Lieu fragile, où poésie, geste, musique, battent d’un même cœur, l’opéra est ici présenté dans une mise en espace de Mathilde Étienne, l’ensemble étant dirigé par Emiliano Gonzalez Toro. Les musiciens sont ceux de l’Ensemble I Gemelli créé par Emiliano, tous grands défenseurs des musiques de cette époque, jouant donc sur instruments anciens. Un point d’importance à souligner : « l’ensemble se caractérise par une direction musicale spécifique en ce sens que les dynamiques partent du chant, du plateau vocal, le continuo et l’orchestre étant considérés comme une expansion du chant et de la rhétorique du texte. À l’inverse d’une direction venant de la fosse, l’ensemble suit les inflexions d’un chef-chanteur dans une recherche à la fois mélodique et déclamatoire, inscrite dans un contexte harmonique. »
« Monteverdi, le premier, sut articuler la musique de telle façon qu’elle fut consciente à chaque instant de sa fonction au service du drame. » Alban Berg
Les personnages et leurs voix, et leurs interprètes :
La Musica : muse qui décrit les pouvoirs d’Orphée – soprano – Emöke Baràth
Orfeo : jeune poète et musicien, fils de Calliope (muse de la poésie) et du dieu Apollon – ténor – Emiliano Gonzalez Toro
Euridice : jeune nymphe aimée d’Orfeo – soprano – Emöke Baráth
Messagiera (Silvia) : personnage qui transmet aux hommes les décisions et les jugements et – Anthea Pichanick
Speranza : personnage qui conduit Orfeo au seuil des Enfers – soprano – Alix Le Saux
Caronte / Caron : passeur qui emmène les morts sur sa barque, le long du Styx, jusqu’au royaume de Pluton – basse – Jérôme Varnier
Proserpina : épouse de Pluton, déesse de la végétation et des plantes qui réside la moitié de l’année en Enfer et l’autre sur terre –soprano – Mathilde Étienne
Plutone : dieu des Enfers et des mondes souterrains – Nicolas Brooymans
Apollo : dieu du Soleil, de la Lumière et de la Beauté, père d’Orfeo –ténor – Fulvio Bettini
Une nymphe, Ninfa : Maud Gnidas
Des bergers
On vous dispense du synopsis car on ne peut croire que vous puissiez ne pas connaître ce mythe absolu, tant et tant de fois décrit, mis en musique, représenté au théâtre, dansé.

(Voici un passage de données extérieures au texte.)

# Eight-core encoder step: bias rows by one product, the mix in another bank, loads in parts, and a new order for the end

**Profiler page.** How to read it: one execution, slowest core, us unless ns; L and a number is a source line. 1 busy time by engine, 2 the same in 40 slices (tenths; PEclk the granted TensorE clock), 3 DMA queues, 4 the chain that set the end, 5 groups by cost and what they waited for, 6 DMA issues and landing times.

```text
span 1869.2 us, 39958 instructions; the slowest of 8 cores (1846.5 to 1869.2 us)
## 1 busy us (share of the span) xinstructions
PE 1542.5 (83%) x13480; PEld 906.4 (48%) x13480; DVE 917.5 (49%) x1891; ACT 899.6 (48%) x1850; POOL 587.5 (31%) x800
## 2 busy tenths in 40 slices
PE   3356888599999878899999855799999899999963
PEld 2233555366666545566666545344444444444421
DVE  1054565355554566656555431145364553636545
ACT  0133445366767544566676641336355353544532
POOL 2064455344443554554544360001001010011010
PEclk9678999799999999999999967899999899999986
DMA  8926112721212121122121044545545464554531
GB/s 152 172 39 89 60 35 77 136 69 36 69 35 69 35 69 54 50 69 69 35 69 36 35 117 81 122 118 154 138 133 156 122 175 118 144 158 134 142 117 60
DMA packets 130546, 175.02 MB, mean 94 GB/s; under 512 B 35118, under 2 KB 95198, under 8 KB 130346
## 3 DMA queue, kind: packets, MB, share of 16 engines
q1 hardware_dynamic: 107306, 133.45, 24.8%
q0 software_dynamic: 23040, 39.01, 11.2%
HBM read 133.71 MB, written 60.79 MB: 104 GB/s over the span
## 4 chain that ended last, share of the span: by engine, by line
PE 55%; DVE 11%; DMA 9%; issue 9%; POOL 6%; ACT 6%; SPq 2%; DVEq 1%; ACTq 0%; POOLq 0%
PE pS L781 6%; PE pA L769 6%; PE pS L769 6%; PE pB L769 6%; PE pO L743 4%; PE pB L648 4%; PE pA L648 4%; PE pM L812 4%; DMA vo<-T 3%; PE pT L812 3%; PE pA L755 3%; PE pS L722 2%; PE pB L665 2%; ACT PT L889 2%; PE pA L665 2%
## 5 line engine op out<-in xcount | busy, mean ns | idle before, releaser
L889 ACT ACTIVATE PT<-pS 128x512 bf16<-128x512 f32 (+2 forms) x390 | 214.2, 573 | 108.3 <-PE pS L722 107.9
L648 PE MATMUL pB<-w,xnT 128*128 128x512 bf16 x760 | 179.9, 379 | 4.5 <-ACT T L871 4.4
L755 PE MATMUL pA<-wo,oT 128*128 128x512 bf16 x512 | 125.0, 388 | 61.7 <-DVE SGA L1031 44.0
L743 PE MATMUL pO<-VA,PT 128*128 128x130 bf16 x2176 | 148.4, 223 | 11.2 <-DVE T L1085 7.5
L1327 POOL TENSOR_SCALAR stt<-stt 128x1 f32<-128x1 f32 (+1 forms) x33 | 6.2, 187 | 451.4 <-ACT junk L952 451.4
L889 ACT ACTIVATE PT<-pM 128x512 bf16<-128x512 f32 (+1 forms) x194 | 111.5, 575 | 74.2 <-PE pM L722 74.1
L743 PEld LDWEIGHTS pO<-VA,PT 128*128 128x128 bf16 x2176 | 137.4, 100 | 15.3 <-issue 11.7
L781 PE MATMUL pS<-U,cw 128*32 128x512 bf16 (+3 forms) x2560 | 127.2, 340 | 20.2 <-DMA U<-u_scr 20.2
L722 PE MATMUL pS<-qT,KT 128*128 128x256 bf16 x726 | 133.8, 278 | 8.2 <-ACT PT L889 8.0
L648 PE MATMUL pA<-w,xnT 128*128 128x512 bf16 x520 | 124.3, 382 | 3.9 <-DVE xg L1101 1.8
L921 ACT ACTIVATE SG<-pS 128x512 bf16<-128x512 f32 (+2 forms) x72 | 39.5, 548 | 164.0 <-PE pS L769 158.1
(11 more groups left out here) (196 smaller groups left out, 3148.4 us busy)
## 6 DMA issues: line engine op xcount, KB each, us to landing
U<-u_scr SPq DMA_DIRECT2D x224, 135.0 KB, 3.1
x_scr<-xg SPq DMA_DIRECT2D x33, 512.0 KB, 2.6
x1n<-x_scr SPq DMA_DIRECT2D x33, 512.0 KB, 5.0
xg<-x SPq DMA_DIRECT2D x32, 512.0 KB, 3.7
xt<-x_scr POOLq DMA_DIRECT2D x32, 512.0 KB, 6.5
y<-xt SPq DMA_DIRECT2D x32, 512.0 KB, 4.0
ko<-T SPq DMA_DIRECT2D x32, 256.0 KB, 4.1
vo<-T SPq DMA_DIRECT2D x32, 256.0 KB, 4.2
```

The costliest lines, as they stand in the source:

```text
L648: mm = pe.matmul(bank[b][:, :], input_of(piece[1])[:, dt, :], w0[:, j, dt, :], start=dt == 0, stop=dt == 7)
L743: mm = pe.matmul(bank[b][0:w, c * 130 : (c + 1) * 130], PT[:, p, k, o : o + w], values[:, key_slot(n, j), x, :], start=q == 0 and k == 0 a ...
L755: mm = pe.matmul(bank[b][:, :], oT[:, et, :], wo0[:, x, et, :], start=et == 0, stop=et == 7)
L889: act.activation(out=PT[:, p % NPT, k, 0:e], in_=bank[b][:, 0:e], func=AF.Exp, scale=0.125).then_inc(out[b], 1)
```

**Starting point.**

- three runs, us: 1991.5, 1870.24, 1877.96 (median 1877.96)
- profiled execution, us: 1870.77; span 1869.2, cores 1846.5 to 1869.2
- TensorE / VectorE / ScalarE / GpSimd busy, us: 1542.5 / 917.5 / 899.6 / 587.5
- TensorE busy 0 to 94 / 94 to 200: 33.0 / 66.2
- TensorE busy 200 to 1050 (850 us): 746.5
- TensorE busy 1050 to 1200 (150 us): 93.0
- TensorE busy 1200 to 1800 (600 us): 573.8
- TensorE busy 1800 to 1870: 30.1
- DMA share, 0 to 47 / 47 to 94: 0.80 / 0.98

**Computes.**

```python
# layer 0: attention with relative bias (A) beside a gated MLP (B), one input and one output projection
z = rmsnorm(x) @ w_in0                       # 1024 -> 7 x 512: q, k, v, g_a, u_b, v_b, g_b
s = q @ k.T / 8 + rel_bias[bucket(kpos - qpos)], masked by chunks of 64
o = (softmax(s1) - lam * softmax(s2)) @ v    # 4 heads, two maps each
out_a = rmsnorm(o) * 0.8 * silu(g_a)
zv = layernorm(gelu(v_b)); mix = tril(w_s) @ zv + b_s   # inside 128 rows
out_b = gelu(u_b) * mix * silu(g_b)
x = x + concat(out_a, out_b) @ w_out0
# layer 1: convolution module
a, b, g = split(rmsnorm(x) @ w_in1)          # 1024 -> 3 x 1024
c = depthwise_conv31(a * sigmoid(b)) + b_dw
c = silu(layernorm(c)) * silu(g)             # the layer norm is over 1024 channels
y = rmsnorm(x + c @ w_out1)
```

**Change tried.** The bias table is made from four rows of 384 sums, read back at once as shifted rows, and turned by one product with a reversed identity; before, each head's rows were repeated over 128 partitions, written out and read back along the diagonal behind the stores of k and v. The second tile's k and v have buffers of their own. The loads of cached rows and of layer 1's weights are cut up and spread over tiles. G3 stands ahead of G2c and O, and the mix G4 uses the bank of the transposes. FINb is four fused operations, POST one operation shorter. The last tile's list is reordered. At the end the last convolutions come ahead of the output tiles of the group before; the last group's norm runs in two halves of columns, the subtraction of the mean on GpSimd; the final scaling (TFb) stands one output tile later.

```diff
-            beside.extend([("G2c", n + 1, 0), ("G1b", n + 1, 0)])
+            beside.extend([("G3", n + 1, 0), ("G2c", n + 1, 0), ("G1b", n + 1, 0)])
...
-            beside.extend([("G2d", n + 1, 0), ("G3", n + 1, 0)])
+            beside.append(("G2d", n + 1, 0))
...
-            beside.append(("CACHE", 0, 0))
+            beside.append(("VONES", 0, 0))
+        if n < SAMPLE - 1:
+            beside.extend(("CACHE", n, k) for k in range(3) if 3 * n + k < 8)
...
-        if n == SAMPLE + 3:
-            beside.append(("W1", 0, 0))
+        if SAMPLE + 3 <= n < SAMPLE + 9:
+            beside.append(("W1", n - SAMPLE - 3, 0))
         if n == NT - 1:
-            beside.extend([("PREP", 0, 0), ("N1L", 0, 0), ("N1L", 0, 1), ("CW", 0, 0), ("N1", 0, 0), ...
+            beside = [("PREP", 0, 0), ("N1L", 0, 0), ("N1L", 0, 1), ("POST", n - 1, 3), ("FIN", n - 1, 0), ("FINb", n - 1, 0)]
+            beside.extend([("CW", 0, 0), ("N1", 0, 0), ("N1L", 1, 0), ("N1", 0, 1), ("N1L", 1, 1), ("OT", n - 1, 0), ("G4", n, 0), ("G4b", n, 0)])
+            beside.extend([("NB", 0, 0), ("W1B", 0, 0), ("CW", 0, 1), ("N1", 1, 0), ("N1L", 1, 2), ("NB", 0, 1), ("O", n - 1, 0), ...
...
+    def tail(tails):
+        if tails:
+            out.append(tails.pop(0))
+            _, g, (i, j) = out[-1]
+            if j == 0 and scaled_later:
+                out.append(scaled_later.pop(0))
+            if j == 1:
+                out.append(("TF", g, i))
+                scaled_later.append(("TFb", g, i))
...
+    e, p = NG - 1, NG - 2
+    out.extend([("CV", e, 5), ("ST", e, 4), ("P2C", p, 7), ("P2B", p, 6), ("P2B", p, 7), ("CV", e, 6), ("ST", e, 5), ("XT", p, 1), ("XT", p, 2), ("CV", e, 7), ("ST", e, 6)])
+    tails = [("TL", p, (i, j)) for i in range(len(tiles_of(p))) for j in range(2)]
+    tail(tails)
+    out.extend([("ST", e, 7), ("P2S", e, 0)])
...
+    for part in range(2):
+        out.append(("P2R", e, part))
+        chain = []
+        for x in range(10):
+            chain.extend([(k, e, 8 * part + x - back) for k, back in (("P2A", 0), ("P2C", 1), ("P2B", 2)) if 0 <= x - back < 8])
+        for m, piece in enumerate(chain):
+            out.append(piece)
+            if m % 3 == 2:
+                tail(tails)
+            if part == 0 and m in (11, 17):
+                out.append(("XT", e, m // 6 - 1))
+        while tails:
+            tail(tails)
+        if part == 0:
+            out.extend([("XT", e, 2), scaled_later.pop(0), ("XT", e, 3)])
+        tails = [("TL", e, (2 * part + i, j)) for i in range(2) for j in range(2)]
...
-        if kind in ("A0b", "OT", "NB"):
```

Le mythe des mythes, c’est ainsi que celui d’Orphée a pu être qualifié. Mythe inusable, imbattable puisqu’on a recensé près de deux cent soixante œuvres musicales dont il est le “phare“. Opéras, ballets, “masques“, cantates, vaudevilles, pièces pour piano, pour orchestre, pour chœur. Bonnes ou mauvaises, Orphée en est l’unique sujet, responsable de la plus incroyable histoire d’amour de toute littérature. Qui peut se vanter d’avoir vu mourir deux fois l’objet de son amour et donc, le perdre deux fois ? pas de place pour retracer le parcours du susnommé mais signalons tout de même qu’Orphée est musicien. C’est de sa lyre et de son chant qu’il détient tous ses pouvoirs d’envoûtement tel un chaman. D’ailleurs, le lien primordial qui l’unit à Eurydice, c’est le chant. L’amour entre les deux est d’ordre fondamentalement musical. Orphée a conquis Eurydice par le chant, et le chant d’Orphée, c’est l’amour même. Orphée, c’est la musique, son pouvoir est musical, son amour est musical. D’entrée, l’action, les personnages fusionnent avec la matière de l’œuvre. Et qui donc parle en premier grâce au librettiste Striggio ? C’est la Musique, la maîtresse du jeu. C’est elle qui va réussir le tour de force, en ce début du seizième italien, de caractériser chaque personnage grâce à l’écriture du compositeur qui va ainsi donner à chacun sa personnalité d’être vivant.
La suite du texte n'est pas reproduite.